Me. Here. Playing top line for a team that used to feel so far out of reach I couldn’t even see it from the place I started. Andnow I’d put the puck bar down in overtime against the Dallas freaking Stars.
My throat tightened as the emotion rose up. Not tears, but something pretty close. The kind of feeling that squeezed in my chest and left me breathless.
“You should be with the guys.”
I turned at the sound of her voice.
Cass stood just behind me, earbuds slung around her neck, hoodie unzipped. A stray curl fell across her cheek, making my fingers itch to brush it away. Her eyes held the same tired defiance from earlier, but softer now.
“I’m fine right here, thanks,” I said.
She walked up beside me, hands in her pockets, looking out at the resurfaced ice. “Toby Keith, huh?”
I smirked. “Did it stir something deep inside you?”
“Only nausea,” she deadpanned, but the corner of her mouth tugged into an almost-smile.
I bumped her shoulder lightly. “Admit it. That was a power play.”
“Oh, it was,” she said, stepping closer until we were side by side, her arm brushing mine. “I just didn’t expect you to go that hard. Corrupting the innocent sound tech through bribery.”
“You started it.”
“Hey, I’m out here fighting for musical integrity,” she said with a laugh that made my insides all warm and mushy.
“And I weaponized country nostalgia.” I tilted my head, voice dropping low. “I’ll always win that war.”
Her breath hitched, just barely. But I felt it.
Silence stretched between us, thick as the ice beneath our feet.
“You were something else tonight,” she said finally. “The way you moved out there… how you took those hits and just kept going. It was like watching—”
She didn’t have to finish. We were both thinking it. We’d both seen enough players to know how stars were born.
I swallowed hard, her words landing in a place I didn’t expect.
“That’s kinda what it feels like. Like I’m becoming the player I always wanted to be.”
Her gaze met mine. “Good. You’ve earned it.”
The moment snapped tight, and I reached for her without thinking. Just a hand on her waist, grounding myself. But she didn’t flinch. Didn’t pull away. If anything, she leaned closer.

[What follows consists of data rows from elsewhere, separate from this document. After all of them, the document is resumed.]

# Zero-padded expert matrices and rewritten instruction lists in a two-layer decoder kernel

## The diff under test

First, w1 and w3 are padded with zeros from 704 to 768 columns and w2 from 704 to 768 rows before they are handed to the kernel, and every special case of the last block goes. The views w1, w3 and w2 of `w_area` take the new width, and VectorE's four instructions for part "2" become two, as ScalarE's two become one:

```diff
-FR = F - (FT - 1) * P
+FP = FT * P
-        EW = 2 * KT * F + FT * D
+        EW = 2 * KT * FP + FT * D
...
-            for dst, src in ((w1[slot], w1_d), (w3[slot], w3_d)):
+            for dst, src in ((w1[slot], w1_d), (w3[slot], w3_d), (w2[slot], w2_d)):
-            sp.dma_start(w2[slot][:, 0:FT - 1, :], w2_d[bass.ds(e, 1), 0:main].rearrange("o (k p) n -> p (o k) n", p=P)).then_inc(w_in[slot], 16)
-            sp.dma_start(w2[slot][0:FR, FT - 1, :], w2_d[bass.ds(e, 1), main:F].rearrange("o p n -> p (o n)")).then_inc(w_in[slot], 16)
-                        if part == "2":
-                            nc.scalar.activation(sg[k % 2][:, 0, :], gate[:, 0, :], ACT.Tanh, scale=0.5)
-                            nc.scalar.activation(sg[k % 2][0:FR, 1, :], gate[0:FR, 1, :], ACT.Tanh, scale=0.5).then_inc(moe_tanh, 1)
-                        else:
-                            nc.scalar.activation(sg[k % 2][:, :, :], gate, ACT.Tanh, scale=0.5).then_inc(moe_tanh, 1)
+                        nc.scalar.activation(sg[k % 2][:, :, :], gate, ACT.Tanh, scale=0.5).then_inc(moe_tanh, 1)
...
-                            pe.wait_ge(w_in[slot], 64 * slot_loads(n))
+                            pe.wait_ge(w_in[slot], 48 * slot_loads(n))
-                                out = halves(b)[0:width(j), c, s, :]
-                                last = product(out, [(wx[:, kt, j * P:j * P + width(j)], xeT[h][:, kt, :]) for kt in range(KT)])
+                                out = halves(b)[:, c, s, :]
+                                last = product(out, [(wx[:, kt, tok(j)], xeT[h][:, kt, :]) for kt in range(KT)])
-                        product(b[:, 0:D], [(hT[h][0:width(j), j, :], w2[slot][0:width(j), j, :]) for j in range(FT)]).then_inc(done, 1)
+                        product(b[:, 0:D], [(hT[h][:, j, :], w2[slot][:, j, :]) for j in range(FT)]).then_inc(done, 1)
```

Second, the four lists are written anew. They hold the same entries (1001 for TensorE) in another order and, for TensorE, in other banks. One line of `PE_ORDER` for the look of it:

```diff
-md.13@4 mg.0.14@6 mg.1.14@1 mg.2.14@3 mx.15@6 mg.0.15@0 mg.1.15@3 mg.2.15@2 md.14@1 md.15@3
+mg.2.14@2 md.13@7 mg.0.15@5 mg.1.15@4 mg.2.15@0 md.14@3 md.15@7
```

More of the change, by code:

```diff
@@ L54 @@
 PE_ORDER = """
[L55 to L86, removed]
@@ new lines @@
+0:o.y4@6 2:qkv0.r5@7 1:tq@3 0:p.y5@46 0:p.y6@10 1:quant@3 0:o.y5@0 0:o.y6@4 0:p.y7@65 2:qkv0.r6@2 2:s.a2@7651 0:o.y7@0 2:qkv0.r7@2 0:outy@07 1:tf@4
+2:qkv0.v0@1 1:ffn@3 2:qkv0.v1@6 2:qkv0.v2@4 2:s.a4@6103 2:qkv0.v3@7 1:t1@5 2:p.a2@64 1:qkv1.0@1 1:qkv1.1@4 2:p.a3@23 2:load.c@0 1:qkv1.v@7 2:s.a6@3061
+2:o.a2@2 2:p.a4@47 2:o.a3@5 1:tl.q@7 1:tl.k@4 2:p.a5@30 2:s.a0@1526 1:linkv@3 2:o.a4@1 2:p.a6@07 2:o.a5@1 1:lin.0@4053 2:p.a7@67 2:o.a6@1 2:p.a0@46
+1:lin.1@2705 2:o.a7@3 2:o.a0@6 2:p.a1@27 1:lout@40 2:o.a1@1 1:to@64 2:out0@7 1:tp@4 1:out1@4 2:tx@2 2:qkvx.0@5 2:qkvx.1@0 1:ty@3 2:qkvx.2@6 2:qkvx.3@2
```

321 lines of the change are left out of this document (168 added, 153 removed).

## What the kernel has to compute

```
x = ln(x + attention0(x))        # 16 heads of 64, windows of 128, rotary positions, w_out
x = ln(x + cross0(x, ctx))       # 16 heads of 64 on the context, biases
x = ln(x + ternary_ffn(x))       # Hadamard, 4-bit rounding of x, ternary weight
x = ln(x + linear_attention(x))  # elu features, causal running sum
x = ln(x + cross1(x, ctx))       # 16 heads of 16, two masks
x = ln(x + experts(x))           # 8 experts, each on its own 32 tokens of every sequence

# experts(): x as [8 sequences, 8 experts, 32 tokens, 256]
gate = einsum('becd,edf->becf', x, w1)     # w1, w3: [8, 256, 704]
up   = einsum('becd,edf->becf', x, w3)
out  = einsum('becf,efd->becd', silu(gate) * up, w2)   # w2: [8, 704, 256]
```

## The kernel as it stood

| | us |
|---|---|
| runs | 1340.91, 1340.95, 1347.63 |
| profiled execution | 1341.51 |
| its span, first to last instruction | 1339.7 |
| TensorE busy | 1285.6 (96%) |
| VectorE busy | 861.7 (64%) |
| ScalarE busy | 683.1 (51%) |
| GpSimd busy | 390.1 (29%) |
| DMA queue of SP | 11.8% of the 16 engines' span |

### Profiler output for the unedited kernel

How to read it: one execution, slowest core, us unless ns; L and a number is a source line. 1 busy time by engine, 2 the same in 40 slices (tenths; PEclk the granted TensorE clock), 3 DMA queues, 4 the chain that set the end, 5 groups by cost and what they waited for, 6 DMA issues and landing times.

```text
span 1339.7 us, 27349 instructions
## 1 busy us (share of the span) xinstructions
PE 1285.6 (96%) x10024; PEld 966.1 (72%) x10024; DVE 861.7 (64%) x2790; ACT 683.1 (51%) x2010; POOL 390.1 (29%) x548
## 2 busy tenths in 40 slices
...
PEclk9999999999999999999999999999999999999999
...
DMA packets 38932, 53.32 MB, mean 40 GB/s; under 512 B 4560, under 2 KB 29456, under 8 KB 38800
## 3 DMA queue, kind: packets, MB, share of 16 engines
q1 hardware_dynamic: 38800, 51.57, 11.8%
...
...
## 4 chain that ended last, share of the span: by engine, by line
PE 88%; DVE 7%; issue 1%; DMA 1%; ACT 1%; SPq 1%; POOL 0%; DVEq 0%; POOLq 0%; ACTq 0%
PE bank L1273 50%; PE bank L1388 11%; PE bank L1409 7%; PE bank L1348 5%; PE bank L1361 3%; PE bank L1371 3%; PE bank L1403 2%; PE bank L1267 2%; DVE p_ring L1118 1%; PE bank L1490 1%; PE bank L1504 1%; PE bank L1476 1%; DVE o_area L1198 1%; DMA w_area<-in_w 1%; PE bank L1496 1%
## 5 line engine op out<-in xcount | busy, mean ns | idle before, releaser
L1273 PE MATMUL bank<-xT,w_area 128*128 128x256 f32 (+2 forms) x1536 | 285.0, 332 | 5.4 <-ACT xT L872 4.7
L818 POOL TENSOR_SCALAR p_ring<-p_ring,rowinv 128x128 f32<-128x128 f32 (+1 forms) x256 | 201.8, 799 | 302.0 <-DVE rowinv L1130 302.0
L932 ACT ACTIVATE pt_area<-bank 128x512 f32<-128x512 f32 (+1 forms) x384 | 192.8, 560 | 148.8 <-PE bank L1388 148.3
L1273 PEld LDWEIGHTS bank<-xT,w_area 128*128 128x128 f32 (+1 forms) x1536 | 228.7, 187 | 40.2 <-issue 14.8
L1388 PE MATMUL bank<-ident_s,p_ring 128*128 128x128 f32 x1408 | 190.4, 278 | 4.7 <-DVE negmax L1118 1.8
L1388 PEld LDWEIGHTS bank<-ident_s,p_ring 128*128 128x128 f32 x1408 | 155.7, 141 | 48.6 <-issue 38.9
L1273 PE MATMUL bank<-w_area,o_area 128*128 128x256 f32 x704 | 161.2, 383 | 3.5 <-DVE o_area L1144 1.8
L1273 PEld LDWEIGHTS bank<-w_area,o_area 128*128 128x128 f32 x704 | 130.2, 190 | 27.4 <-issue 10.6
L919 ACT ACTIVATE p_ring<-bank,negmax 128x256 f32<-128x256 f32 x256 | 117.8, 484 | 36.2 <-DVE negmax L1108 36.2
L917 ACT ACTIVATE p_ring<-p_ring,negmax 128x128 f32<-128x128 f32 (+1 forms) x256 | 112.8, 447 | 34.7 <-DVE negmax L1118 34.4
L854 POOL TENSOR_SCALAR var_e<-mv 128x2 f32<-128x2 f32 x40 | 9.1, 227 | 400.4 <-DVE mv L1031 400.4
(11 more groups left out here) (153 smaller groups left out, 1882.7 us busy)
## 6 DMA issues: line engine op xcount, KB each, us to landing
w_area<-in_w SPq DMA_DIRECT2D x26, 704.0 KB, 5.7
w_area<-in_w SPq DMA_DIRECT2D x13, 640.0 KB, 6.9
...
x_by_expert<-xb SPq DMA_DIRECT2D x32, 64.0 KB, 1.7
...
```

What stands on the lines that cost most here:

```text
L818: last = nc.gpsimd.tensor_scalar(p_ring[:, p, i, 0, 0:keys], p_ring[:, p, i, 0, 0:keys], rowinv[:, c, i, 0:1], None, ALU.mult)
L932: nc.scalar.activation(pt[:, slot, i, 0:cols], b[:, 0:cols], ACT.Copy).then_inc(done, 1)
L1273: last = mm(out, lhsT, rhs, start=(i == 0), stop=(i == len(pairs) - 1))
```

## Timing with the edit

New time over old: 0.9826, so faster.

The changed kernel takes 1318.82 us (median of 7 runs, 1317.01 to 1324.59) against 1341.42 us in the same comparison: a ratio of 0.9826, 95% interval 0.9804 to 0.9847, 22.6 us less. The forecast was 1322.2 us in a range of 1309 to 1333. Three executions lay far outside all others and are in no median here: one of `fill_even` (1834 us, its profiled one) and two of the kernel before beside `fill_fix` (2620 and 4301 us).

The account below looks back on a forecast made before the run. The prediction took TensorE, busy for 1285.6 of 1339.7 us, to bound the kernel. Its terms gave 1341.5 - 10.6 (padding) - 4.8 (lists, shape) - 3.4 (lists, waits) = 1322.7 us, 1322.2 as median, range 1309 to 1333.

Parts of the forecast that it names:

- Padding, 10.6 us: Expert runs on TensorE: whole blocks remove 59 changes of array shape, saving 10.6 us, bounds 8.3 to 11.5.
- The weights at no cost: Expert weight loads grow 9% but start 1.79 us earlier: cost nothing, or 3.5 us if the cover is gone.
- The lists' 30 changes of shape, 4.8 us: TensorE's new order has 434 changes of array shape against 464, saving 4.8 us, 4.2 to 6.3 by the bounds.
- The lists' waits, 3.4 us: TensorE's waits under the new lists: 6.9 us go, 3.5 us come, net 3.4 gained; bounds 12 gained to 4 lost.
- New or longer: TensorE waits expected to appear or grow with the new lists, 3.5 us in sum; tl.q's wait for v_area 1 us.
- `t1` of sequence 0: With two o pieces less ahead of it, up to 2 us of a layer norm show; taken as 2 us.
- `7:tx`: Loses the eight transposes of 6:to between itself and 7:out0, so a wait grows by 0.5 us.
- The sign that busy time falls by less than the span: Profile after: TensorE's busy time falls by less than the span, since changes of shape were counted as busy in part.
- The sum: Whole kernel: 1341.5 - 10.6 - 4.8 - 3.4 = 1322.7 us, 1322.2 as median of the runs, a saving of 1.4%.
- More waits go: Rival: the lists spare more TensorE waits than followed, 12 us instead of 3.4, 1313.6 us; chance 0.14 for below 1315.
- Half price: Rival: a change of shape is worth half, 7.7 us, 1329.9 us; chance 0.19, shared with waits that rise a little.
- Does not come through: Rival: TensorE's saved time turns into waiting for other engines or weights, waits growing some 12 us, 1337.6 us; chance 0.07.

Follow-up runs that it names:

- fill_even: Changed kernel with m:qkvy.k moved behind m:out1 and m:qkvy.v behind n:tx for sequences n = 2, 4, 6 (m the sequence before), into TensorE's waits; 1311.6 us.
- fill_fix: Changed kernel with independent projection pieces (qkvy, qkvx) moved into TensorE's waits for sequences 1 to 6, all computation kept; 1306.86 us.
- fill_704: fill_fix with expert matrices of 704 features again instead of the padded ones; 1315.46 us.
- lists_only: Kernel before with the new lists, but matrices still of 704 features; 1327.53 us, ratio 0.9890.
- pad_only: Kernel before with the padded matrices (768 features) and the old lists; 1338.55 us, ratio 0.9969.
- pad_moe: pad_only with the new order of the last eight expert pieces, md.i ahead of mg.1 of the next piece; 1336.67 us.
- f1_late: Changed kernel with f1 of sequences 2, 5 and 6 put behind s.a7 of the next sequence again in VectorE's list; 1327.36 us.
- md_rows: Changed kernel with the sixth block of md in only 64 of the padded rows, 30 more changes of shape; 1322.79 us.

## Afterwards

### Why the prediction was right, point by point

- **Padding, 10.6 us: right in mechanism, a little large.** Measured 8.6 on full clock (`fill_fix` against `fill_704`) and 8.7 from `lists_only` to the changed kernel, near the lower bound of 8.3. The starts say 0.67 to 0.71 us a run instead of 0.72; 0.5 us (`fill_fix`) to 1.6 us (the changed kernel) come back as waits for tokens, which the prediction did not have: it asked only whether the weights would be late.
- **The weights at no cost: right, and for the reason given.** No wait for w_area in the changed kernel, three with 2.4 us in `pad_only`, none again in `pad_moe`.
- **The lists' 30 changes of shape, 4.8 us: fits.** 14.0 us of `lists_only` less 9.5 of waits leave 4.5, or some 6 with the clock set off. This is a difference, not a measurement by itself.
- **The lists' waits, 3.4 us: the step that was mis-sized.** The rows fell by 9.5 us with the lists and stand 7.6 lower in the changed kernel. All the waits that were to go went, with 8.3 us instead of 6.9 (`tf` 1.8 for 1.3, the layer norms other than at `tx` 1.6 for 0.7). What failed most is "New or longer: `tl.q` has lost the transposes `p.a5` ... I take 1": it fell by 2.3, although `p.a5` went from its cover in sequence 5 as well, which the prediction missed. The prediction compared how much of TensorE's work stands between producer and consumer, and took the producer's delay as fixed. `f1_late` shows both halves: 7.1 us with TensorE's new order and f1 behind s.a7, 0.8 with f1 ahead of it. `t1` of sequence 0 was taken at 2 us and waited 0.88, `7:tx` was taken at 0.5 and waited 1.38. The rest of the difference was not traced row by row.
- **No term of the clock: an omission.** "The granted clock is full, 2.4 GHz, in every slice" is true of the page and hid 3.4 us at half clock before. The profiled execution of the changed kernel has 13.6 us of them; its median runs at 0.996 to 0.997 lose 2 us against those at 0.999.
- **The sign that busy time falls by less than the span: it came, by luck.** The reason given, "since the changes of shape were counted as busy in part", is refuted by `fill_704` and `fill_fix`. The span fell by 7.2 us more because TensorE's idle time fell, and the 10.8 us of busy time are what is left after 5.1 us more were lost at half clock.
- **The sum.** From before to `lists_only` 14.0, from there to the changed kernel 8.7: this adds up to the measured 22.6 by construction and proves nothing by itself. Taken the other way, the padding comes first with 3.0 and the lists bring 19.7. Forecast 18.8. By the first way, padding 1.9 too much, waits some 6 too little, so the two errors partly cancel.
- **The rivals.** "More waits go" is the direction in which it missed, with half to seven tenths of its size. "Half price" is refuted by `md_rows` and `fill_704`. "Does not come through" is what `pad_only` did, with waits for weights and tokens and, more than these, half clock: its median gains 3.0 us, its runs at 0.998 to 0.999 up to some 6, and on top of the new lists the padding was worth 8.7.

“You smell like sweat,” she murmured.
“You smell like I should kiss you.”
Her hand lifted, fingers skimming along my jaw, feather-light. I didn’t know if I moved first or she did, but the space between us vanished into nothingness. Our mouths met in a kiss that wasn’t careful or cautious. Just pure heat.
I backed her gently into the boards, hands in her hair, her jacket bunching beneath my fingers as she gripped the hem of my shirt. Like she was using me to stay upright. Her mouth opened for me, and I tasted the sigh that fell out of her. The soft hum in her throat that wrecked me more than anything.
She kissed like she’d been waiting for this, like she was starved for it.
And I drank in every single drop.
The game, the guys… everything faded away. It was just her. The way her lips moved against mine, her tongue in my mouth, slow, devastating. Her thigh brushed mine, and I pressed harder, wanting more, wanting all of her.
Her hand fisted in my shirt, right over my heart.